Um dos grandes destaques desta edição histórica está nas oficinas, que oferecerão oportunidades inéditas ao promover trocas diretas entre pares, com quatro grandes nomes da cena ministrando capacitações para outros músicos: Juçara Marçal, Sofia Chablau, Jorge Salán e Victor Araújo. Paralelamente, as conferências propõem reflexões críticas e provocações sobre os rumos e desafios das carreiras no mercado contemporâneo.
Na vitrine dos palcos, o público confere uma amostra vibrante da produção nacional. Com nomes como MC Soffia, Paulete Lindacelva, Jáder e Joyce Alane no line-up, a curadoria se debruçou sobre a pluralidade de ritmos do país. "A ideia partiu do princípio de ter uma pequena amostra da diversidade da música contemporânea brasileira neste momento, mostrando artistas que já estão investindo em suas carreiras e conquistando espaços. Esse foi o foco principal", argumenta a diretora.

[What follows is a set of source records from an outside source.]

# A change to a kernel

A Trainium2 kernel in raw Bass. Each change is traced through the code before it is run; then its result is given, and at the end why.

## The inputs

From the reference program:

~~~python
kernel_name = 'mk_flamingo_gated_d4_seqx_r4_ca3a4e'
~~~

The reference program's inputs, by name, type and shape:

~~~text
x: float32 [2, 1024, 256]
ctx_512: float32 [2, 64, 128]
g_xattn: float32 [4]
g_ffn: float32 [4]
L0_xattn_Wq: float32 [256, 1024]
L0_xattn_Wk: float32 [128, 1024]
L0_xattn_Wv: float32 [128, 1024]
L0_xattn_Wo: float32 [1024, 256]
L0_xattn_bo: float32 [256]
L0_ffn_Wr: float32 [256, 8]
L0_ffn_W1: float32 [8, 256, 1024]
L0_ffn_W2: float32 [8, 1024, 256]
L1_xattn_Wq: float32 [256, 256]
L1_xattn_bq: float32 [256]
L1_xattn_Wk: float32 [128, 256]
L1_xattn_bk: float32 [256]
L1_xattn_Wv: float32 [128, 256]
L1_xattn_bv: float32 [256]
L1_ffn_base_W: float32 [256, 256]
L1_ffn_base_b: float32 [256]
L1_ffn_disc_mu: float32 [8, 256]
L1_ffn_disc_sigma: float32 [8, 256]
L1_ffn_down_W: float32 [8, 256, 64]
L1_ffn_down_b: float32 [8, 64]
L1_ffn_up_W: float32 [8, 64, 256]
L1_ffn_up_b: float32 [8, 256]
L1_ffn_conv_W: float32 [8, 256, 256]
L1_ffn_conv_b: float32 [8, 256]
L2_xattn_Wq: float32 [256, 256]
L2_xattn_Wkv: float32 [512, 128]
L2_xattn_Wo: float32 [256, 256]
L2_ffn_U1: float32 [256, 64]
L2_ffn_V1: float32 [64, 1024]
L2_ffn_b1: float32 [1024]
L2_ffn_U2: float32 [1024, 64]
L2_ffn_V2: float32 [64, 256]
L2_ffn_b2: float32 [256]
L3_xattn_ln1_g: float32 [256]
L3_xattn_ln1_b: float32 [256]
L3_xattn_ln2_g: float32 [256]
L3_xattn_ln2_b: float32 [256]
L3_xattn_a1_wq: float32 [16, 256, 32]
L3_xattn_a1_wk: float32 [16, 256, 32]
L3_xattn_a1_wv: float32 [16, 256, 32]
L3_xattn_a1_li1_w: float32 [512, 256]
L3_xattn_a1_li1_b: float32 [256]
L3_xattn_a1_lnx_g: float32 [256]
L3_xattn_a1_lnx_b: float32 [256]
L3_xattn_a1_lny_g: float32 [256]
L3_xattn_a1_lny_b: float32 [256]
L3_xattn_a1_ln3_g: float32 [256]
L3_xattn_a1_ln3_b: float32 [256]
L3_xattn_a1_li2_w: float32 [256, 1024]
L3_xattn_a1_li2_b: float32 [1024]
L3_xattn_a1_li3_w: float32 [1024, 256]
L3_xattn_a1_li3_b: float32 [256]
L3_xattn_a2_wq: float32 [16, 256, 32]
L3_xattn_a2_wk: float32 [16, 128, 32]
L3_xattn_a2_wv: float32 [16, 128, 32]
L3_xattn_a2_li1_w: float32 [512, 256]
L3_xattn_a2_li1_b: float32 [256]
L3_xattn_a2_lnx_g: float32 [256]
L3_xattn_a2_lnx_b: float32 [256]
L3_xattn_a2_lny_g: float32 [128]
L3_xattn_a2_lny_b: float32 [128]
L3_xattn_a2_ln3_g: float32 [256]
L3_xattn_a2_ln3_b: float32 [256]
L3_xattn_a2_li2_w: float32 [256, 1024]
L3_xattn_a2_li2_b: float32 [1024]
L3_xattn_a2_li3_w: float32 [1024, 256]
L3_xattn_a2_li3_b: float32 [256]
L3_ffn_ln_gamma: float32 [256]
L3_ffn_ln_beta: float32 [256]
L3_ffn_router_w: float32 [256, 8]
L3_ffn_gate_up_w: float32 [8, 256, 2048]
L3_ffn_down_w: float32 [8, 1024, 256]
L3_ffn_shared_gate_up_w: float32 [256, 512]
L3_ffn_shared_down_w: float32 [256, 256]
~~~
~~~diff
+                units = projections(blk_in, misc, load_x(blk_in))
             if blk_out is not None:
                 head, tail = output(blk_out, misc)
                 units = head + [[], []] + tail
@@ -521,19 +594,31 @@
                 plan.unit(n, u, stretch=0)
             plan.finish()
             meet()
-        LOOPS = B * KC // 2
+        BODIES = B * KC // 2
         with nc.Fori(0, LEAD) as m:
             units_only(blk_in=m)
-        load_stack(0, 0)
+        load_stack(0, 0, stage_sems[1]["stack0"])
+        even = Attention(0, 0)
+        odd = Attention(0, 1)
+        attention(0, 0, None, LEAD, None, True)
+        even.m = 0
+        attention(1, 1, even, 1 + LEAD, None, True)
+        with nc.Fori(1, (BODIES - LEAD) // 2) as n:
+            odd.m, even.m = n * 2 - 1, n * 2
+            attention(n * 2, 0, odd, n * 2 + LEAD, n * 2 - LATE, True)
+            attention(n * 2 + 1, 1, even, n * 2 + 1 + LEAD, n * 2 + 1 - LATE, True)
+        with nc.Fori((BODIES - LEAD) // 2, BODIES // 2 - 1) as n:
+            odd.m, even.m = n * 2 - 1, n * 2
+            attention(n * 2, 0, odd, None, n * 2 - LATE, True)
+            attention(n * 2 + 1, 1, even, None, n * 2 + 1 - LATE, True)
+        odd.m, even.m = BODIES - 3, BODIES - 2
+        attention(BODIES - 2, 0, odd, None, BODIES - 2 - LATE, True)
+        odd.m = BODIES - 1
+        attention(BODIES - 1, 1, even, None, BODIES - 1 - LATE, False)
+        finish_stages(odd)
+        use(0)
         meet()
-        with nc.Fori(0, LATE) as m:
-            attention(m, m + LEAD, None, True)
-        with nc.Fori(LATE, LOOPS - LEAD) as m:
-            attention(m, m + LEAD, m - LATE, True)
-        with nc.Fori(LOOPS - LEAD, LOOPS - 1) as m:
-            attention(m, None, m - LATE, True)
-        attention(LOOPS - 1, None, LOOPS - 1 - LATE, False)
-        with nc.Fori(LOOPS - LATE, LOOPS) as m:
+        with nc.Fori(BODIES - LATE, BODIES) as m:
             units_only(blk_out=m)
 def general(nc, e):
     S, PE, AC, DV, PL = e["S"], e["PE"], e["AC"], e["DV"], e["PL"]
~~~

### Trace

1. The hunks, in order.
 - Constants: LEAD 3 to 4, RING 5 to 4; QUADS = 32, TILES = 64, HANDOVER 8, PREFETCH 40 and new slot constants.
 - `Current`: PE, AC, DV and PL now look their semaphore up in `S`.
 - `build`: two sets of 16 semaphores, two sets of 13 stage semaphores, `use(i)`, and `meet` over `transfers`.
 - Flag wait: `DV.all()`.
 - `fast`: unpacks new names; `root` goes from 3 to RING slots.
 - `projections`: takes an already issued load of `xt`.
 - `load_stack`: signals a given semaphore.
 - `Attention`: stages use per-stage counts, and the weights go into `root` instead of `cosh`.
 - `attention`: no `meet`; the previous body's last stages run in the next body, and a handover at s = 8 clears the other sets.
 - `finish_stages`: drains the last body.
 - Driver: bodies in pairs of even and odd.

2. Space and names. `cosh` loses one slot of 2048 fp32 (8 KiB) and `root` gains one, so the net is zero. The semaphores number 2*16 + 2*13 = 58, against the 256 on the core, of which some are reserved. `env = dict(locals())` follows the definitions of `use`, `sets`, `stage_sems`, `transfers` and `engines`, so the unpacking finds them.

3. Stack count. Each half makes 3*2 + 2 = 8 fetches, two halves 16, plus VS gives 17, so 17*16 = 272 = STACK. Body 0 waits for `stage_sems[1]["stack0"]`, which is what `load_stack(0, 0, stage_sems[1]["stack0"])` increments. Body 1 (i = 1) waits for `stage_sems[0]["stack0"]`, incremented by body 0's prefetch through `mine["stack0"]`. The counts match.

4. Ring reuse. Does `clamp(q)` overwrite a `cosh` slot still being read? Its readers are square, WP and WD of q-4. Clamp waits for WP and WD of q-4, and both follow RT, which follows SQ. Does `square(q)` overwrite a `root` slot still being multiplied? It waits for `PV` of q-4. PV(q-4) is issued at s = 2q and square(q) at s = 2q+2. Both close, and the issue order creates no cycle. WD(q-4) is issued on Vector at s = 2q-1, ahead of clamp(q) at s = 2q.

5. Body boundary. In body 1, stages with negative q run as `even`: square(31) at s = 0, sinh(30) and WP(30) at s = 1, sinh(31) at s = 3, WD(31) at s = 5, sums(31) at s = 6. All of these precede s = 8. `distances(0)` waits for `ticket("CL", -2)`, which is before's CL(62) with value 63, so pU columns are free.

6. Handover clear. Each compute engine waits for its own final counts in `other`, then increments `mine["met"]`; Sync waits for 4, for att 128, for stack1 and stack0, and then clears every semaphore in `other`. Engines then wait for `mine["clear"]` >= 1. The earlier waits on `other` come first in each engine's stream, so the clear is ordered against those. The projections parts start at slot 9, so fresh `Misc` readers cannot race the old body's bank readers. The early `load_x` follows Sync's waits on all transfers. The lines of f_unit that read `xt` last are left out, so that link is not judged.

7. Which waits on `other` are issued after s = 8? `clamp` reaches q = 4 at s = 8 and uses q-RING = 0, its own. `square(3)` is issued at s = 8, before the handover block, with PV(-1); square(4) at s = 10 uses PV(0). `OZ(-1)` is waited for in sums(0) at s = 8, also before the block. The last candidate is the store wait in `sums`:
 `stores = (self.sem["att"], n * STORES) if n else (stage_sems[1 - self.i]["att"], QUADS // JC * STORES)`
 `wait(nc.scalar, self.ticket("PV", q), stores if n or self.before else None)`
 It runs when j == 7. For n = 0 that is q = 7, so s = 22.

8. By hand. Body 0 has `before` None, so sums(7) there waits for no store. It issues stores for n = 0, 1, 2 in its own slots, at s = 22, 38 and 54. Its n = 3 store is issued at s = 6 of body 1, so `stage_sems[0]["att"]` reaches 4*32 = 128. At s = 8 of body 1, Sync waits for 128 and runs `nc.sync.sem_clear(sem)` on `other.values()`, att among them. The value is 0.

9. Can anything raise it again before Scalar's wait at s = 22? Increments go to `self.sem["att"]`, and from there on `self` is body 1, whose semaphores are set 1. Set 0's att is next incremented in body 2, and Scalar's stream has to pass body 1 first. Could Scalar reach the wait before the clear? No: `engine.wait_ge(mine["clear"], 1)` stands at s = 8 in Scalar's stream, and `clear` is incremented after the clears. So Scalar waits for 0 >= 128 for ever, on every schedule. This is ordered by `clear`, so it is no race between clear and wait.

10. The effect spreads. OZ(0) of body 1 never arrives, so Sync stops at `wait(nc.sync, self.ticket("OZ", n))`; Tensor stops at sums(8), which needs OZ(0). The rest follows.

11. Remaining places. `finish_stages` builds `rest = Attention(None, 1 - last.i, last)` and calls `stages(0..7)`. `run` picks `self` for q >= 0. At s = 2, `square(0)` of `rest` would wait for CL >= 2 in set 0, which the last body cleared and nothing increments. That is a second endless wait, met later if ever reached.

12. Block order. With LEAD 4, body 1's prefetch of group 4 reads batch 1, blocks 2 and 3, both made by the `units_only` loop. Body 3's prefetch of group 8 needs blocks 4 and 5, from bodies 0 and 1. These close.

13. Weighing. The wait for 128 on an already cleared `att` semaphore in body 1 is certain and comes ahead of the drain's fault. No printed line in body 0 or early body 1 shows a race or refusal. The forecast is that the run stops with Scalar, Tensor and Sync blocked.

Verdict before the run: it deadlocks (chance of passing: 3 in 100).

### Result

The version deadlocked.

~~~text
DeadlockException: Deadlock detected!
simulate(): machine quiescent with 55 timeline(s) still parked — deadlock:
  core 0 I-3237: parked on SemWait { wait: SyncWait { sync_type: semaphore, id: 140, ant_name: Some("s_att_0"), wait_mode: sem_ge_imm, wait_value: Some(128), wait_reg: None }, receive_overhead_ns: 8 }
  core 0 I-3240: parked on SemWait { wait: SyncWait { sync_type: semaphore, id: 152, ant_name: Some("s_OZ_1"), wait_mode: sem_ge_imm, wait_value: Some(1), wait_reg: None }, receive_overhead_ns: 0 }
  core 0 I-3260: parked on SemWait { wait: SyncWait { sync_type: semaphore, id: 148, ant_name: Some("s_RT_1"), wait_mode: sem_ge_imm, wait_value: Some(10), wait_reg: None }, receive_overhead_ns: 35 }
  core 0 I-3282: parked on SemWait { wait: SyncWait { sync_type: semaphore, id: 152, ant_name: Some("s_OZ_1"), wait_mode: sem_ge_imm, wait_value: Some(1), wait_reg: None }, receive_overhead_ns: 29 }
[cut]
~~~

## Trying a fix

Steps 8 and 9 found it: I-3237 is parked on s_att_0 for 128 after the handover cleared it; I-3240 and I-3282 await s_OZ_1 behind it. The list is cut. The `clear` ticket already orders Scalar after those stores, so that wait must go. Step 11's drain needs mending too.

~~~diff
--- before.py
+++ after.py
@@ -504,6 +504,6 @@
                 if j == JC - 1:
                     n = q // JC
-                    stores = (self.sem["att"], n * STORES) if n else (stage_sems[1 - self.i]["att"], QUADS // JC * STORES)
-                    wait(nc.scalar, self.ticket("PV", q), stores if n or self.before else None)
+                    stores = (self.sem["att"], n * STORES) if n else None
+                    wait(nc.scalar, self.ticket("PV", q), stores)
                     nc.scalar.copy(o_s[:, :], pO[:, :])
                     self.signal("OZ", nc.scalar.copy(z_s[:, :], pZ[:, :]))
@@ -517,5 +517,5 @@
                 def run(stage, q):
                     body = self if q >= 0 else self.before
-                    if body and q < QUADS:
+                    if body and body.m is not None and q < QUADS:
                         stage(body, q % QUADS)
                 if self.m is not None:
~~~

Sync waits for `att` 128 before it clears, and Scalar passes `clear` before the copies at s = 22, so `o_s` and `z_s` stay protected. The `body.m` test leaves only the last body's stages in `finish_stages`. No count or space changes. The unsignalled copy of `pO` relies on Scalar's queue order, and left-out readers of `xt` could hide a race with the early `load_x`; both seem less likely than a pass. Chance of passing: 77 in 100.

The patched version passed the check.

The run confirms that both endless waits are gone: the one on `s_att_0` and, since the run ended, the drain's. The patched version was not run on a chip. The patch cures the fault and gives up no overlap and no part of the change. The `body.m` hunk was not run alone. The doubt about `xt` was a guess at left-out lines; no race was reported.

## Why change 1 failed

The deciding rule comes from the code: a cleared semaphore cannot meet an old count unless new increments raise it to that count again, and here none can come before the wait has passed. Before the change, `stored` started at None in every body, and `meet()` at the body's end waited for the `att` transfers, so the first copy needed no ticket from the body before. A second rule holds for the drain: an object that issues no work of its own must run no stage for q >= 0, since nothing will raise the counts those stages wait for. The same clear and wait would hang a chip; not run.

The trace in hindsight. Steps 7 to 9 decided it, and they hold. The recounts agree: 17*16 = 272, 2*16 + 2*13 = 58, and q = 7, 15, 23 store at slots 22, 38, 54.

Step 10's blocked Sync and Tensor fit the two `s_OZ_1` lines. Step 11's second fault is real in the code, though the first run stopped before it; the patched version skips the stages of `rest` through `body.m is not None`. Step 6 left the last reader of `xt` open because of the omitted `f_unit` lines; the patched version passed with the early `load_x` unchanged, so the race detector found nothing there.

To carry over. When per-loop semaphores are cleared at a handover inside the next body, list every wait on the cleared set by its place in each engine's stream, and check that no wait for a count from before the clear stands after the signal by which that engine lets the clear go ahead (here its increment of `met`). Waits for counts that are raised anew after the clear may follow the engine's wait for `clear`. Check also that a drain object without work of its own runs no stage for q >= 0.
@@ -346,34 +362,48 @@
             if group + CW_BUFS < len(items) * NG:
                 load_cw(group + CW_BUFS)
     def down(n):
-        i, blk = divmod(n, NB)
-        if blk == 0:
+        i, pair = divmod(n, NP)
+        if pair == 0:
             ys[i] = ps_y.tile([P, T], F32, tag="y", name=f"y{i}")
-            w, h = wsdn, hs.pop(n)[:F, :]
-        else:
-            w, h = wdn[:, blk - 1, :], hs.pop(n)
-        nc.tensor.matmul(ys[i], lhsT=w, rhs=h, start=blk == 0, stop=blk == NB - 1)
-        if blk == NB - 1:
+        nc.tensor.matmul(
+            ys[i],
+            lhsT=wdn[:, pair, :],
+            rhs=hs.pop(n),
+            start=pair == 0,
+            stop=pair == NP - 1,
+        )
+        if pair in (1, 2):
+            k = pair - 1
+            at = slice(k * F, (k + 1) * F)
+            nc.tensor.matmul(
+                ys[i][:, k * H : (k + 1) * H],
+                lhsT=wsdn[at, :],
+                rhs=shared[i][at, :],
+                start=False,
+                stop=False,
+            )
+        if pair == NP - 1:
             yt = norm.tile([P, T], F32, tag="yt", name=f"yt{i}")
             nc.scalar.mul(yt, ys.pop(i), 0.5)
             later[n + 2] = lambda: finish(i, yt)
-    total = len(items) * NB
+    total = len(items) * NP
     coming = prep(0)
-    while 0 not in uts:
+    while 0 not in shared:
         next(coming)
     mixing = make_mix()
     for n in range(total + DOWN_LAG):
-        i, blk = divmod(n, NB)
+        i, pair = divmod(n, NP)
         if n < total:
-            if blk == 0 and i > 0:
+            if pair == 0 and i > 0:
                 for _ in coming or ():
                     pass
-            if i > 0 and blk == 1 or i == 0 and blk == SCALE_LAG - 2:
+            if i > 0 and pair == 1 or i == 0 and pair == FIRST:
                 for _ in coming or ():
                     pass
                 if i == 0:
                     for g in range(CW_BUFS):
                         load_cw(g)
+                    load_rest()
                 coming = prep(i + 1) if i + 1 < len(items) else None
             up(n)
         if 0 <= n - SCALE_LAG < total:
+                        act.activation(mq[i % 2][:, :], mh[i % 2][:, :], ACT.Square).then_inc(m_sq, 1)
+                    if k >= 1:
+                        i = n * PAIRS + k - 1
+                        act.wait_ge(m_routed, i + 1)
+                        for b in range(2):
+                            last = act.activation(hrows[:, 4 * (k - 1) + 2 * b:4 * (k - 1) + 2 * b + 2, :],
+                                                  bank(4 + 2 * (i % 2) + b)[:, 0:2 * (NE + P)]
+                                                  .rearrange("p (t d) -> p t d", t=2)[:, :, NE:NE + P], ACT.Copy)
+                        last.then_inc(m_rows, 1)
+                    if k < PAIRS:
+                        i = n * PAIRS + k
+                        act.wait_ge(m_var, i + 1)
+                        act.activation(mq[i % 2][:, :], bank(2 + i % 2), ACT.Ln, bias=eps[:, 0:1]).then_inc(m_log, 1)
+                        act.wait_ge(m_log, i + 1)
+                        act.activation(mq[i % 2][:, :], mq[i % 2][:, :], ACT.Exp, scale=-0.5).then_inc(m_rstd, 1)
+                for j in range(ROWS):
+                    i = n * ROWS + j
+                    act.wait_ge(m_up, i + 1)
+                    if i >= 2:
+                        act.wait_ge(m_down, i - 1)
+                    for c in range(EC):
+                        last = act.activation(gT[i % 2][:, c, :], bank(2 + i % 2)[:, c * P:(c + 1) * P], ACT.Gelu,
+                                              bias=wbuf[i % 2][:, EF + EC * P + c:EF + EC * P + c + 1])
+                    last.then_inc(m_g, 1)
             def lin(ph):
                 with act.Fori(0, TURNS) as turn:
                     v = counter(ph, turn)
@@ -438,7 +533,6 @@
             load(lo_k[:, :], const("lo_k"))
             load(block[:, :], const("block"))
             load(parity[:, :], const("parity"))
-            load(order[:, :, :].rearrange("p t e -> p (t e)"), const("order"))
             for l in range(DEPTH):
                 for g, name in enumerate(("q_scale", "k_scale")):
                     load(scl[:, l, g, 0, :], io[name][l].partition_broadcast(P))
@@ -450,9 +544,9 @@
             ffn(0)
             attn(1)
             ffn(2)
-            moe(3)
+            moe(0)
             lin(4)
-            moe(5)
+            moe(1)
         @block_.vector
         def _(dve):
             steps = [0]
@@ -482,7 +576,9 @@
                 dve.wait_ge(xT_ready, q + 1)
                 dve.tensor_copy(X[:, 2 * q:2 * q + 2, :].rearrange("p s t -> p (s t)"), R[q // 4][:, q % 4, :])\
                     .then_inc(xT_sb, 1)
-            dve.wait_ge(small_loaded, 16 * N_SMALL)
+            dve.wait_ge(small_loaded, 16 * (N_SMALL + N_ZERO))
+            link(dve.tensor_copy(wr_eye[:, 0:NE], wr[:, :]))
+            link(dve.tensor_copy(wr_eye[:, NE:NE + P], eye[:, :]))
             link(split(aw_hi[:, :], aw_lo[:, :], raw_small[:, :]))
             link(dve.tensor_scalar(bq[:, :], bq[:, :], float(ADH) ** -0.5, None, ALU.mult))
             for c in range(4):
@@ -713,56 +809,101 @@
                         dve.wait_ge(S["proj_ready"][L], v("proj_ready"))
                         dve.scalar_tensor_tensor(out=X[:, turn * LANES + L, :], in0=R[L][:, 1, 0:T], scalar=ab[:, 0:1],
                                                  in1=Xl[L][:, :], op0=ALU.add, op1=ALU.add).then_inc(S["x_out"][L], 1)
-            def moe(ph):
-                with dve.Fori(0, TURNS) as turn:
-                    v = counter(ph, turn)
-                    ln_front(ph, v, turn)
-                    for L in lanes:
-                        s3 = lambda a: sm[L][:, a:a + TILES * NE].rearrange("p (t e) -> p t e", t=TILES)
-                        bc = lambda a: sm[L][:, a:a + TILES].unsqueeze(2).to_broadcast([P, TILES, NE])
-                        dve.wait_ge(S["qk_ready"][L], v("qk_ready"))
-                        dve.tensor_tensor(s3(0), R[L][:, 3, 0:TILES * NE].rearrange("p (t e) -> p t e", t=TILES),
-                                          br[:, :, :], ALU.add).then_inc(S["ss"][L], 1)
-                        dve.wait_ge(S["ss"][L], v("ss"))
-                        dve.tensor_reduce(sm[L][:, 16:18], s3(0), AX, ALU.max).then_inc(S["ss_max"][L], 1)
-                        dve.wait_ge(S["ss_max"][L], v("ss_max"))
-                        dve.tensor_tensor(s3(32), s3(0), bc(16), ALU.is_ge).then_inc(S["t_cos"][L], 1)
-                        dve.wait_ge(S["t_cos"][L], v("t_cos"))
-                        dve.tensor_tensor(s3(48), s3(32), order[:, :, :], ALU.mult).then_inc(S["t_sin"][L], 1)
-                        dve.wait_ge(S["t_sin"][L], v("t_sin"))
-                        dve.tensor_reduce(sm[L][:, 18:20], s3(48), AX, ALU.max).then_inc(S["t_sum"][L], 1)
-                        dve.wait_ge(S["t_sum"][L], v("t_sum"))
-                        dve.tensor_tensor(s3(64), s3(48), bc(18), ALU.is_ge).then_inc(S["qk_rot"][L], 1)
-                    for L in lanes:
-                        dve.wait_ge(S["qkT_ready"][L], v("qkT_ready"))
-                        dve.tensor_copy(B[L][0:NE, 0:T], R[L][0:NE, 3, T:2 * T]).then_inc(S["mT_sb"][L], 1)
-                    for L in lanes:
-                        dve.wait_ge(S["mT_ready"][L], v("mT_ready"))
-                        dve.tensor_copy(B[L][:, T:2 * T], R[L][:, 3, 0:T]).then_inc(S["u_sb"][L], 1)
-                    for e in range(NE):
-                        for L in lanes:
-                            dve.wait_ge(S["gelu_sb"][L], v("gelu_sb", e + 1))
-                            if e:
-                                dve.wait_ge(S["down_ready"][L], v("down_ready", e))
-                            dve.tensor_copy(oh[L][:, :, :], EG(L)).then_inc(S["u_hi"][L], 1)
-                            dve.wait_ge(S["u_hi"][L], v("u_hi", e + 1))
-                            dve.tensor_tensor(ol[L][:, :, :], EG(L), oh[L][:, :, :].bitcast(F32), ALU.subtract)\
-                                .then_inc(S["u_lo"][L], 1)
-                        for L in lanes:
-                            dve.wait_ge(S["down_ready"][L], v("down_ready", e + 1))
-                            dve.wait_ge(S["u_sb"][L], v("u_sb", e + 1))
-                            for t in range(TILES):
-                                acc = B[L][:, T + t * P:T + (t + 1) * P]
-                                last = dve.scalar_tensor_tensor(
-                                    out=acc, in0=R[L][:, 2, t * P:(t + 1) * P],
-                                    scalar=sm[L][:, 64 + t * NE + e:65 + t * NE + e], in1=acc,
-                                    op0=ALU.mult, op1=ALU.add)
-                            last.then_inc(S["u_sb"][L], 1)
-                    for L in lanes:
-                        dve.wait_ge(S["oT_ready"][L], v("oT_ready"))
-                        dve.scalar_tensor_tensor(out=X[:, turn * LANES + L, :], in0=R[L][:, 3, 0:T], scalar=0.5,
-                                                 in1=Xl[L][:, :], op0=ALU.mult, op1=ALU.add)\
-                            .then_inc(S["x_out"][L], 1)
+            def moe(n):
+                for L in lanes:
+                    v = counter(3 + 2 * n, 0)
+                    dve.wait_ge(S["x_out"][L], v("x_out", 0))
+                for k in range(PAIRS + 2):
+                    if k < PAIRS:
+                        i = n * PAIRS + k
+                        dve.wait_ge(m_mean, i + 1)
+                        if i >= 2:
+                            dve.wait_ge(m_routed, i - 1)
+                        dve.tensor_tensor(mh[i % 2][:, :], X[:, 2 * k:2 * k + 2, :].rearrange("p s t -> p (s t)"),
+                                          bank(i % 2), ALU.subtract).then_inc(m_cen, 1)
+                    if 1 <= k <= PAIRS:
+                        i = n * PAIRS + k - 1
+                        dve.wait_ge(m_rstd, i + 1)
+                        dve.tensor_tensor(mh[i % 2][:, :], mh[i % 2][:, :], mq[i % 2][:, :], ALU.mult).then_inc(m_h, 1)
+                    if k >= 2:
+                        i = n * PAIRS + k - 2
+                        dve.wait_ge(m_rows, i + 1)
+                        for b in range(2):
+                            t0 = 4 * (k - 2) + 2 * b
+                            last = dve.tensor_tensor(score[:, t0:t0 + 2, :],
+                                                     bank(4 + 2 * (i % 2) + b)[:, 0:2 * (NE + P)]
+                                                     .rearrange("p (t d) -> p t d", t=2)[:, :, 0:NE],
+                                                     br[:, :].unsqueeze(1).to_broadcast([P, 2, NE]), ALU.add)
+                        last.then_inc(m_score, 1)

Desafios do setor e o ecossistema pernambucano
Manter uma convenção de negócios da música no Nordeste exige um esforço constante de articulação. A escassez de investimentos contínuos da iniciativa privada em eventos focados em formação e nichos de mercado ainda representa um gargalo histórico na região.
A viabilização desta 20ª edição foi garantida pela articulação com a gestão pública e institucional - através da Prefeitura do Recife e do edital de ações continuadas da Fundarpe -, somada ao patrocínio de marcas como a Sympla, que reconheceram a relevância do legado do projeto.
O Recife já se consolidou como um celeiro e hub cultural de projeção nacional. Com a realização de mais uma edição do Porto Musical, o ecossistema da música independente não apenas ganha fôlego para se reorganizar e crescer, mas reafirma a resiliência e a força de quem faz a arte acontecer na região.